Look through the material below. Copy every line with the string "limit" in it.
** Opening Source records block **
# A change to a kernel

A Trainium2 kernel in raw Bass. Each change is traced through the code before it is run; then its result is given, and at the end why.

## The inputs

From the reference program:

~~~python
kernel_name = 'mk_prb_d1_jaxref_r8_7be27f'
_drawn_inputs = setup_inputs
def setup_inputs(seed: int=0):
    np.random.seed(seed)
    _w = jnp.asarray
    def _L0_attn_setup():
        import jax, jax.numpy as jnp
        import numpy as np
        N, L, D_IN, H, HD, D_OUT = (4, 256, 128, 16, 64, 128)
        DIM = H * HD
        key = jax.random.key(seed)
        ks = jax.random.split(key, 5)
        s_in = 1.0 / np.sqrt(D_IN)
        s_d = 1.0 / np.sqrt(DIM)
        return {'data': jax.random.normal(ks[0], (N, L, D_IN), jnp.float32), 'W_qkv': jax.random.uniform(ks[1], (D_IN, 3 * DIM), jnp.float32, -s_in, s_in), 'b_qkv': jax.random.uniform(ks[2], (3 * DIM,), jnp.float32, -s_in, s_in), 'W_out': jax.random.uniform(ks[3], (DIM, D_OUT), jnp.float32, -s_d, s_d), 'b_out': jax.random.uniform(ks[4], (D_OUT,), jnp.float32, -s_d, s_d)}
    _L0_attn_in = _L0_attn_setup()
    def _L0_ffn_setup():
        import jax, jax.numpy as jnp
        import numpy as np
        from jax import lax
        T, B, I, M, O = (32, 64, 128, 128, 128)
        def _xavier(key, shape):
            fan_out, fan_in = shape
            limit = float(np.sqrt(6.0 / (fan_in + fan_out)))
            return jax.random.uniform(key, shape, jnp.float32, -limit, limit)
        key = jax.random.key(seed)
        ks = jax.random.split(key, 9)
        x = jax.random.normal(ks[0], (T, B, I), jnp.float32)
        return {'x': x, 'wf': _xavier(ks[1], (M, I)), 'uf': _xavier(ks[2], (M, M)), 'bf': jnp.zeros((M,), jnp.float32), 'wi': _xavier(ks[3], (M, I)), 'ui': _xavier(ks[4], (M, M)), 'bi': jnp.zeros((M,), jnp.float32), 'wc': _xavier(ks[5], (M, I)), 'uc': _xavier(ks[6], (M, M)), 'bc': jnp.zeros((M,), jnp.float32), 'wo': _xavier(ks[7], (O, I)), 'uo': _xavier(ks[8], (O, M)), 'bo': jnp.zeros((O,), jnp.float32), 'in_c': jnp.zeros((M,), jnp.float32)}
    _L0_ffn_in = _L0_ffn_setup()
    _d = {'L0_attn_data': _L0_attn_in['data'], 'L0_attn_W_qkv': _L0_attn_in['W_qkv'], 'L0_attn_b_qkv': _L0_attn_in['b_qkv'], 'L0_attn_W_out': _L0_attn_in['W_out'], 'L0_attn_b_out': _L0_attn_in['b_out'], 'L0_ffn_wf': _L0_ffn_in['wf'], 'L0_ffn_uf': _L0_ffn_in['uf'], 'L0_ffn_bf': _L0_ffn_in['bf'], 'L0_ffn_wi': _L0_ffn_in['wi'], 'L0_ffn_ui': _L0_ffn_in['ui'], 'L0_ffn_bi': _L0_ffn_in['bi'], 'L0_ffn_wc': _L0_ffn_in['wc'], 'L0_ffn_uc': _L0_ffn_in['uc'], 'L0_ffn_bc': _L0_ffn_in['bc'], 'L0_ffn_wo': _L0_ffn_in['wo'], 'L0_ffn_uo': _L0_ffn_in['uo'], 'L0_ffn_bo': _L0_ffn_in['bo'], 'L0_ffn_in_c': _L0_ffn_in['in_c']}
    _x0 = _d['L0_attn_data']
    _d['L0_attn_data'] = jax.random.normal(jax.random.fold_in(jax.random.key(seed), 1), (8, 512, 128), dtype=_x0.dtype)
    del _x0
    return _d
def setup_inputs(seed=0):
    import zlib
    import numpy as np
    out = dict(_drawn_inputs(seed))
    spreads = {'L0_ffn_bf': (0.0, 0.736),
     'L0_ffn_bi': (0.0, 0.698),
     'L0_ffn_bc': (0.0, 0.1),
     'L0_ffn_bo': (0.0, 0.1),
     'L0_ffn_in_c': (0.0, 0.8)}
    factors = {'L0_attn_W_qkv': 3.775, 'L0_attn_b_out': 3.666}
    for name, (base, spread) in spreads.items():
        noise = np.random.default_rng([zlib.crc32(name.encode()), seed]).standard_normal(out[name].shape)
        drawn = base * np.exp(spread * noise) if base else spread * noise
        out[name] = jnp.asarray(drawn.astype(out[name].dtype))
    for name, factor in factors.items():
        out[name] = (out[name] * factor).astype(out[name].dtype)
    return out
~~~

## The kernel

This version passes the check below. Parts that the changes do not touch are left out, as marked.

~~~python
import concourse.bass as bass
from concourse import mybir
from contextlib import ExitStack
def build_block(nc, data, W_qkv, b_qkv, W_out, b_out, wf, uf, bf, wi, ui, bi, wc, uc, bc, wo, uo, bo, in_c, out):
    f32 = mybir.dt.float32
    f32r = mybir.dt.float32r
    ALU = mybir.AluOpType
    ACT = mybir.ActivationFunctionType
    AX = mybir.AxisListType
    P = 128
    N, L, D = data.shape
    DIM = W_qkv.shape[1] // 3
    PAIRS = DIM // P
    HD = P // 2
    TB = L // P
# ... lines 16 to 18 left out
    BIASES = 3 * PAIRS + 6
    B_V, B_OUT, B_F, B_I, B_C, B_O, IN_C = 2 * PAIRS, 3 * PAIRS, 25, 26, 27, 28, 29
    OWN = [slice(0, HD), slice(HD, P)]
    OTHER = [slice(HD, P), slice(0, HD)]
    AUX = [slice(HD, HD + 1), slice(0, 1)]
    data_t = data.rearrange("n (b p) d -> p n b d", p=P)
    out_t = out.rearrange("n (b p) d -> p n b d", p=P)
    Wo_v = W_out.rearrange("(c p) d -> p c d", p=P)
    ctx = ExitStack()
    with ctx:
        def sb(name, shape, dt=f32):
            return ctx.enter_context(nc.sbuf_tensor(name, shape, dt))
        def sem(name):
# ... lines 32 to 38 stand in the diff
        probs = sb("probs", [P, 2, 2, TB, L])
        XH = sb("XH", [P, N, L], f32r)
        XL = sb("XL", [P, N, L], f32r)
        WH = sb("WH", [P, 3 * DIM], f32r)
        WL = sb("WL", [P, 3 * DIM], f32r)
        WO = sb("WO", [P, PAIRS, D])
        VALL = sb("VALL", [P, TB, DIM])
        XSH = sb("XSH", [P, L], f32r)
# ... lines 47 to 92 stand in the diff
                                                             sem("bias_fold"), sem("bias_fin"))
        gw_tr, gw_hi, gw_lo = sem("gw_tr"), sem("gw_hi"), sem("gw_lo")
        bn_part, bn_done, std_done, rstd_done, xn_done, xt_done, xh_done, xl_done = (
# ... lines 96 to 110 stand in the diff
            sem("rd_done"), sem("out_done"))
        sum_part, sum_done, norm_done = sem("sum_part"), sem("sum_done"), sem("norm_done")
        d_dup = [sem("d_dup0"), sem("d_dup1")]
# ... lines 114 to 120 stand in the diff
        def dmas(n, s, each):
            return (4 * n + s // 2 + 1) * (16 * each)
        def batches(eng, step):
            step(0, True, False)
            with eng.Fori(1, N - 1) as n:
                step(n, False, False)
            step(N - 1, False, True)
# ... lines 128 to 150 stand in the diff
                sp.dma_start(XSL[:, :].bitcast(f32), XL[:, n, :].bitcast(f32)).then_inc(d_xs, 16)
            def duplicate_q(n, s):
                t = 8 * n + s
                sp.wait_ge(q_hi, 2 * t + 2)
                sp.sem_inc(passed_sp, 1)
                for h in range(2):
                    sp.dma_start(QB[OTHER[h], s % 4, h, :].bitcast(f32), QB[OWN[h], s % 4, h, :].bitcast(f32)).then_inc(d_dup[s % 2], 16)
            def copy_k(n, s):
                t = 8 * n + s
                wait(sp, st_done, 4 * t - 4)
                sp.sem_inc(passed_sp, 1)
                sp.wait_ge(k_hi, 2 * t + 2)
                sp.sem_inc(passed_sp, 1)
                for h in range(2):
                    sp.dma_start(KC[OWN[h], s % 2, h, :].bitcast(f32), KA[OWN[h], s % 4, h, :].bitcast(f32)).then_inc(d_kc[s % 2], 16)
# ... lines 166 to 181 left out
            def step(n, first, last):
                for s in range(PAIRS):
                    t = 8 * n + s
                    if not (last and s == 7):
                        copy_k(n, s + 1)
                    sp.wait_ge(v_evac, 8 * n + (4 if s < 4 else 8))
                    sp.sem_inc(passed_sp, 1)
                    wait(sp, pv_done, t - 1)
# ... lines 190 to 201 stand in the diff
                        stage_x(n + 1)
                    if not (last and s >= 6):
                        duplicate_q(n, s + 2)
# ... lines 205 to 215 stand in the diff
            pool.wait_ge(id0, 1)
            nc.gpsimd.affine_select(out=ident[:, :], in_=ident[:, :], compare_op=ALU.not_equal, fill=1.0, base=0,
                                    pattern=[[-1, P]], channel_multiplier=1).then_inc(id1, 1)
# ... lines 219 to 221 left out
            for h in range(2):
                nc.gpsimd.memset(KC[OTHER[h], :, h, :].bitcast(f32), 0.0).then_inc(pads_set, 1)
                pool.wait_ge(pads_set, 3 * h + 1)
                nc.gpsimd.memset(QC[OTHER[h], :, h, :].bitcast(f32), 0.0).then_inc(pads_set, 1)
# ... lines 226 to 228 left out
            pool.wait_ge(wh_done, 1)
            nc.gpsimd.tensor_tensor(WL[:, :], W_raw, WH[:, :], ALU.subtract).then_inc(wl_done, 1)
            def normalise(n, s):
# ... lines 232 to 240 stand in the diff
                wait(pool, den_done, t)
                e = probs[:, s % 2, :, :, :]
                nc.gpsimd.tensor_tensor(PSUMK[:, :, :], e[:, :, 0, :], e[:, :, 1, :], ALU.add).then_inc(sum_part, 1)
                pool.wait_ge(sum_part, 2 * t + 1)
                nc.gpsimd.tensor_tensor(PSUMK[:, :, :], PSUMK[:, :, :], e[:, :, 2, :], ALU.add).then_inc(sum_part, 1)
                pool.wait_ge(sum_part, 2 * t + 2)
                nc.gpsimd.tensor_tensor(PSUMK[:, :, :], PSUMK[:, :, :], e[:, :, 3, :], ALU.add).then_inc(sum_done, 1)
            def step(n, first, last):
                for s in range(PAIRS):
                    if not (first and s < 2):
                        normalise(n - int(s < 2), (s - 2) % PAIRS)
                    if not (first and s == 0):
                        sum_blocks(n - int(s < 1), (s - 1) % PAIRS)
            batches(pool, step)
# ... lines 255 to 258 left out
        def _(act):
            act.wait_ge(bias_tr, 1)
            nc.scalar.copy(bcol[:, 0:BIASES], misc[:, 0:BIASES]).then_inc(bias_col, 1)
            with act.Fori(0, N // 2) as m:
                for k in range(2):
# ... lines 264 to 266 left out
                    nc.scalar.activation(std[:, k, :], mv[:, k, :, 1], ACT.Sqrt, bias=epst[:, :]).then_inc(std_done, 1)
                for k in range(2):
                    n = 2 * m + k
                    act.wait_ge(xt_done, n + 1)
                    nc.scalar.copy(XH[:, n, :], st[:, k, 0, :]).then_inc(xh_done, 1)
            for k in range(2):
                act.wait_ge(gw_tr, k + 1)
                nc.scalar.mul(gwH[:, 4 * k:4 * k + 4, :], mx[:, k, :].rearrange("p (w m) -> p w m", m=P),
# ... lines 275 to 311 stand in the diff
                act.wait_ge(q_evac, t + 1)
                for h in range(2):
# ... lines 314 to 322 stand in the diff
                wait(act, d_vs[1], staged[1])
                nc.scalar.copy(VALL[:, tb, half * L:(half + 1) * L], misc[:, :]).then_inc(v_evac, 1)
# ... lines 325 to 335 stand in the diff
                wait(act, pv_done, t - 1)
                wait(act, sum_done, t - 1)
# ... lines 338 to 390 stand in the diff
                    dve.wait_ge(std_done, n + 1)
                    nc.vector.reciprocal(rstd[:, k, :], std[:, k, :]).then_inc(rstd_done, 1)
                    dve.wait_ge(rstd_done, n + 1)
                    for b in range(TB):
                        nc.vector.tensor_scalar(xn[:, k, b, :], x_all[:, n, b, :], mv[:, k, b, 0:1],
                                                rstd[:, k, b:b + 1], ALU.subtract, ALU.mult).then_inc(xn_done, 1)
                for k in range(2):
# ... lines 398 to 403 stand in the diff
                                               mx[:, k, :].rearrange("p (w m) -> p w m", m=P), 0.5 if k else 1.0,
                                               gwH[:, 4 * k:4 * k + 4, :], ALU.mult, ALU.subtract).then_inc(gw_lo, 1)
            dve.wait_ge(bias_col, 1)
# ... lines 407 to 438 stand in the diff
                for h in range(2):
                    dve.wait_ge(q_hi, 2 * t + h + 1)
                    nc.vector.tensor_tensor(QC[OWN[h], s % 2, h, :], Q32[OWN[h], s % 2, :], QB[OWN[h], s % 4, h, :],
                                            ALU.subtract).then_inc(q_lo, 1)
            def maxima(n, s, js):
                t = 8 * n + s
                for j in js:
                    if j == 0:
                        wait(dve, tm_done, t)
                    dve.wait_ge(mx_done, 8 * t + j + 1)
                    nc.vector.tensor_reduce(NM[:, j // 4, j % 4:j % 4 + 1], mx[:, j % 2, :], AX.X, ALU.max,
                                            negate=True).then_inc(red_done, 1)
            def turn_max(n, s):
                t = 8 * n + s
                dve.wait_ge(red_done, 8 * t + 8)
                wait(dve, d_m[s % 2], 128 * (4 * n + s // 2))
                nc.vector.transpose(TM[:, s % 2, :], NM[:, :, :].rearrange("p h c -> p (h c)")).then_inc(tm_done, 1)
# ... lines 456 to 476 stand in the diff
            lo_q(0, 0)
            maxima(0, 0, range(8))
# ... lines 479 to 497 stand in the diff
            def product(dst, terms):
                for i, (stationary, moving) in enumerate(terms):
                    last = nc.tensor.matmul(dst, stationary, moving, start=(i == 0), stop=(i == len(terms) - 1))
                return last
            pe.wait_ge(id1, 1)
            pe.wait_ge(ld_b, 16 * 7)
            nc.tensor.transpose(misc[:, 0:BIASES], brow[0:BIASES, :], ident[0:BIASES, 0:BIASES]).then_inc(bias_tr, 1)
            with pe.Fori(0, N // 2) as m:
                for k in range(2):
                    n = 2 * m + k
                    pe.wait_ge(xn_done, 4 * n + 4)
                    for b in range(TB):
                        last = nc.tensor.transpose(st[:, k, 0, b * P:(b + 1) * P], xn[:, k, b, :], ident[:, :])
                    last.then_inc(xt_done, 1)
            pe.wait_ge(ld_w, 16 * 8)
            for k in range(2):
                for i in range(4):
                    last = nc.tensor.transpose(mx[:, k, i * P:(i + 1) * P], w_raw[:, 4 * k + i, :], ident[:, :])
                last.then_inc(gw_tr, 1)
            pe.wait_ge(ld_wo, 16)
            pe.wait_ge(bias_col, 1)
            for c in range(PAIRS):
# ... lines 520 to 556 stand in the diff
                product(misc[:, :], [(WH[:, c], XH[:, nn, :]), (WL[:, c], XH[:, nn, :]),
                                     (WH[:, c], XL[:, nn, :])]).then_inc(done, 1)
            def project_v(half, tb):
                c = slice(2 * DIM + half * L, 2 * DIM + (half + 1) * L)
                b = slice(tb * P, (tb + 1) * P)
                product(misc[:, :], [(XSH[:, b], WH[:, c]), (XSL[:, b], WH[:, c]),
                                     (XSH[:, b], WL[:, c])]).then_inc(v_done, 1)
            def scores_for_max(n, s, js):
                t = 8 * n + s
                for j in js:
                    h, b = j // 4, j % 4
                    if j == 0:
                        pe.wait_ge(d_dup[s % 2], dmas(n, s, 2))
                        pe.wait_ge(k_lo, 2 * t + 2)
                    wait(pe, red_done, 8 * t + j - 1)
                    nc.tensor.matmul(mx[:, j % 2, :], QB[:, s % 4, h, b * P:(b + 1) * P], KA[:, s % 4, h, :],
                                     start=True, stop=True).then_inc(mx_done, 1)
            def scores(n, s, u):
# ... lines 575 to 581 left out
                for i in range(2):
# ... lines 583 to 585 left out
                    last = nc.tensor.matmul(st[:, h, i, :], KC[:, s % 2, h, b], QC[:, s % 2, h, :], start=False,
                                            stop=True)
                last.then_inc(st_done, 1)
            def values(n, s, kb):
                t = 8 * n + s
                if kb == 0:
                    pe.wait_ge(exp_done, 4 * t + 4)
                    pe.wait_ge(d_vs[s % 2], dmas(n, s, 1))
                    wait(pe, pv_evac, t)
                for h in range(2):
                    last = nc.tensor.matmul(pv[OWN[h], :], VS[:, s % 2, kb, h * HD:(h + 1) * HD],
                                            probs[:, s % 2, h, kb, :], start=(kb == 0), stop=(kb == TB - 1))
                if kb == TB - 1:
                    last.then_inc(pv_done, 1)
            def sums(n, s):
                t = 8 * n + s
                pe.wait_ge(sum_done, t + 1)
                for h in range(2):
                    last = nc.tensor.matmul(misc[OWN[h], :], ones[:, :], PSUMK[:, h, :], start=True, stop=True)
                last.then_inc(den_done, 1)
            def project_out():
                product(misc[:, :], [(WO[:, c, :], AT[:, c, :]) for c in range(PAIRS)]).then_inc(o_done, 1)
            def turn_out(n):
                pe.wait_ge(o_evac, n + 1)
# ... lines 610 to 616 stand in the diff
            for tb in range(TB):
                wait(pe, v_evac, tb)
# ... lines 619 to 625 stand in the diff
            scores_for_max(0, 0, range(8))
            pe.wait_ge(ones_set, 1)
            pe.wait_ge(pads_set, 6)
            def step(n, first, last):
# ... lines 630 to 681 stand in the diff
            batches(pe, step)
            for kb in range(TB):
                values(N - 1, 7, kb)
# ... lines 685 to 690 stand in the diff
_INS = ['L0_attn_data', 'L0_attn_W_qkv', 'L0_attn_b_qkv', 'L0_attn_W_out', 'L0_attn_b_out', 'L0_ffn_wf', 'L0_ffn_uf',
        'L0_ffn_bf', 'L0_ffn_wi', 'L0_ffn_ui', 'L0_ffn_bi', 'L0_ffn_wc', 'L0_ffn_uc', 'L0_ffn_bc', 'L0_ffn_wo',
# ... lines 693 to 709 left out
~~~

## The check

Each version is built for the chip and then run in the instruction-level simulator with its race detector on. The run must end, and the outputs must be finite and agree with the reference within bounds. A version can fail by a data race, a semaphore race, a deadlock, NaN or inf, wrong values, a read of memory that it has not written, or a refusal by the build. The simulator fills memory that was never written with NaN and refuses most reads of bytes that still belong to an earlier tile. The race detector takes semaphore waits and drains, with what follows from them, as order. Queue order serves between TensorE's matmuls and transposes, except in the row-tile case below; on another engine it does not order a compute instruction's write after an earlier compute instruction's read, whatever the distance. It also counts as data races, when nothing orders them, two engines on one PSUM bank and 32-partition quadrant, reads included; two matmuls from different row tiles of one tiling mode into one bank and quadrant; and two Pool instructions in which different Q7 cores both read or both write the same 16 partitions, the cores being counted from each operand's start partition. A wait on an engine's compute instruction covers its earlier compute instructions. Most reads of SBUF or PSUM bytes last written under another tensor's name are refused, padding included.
** Closing Source records block **
- **Solution to this task**:
            limit = float(np.sqrt(6.0 / (fan_in + fan_out)))
            return jax.random.uniform(key, shape, jnp.float32, -limit, limit)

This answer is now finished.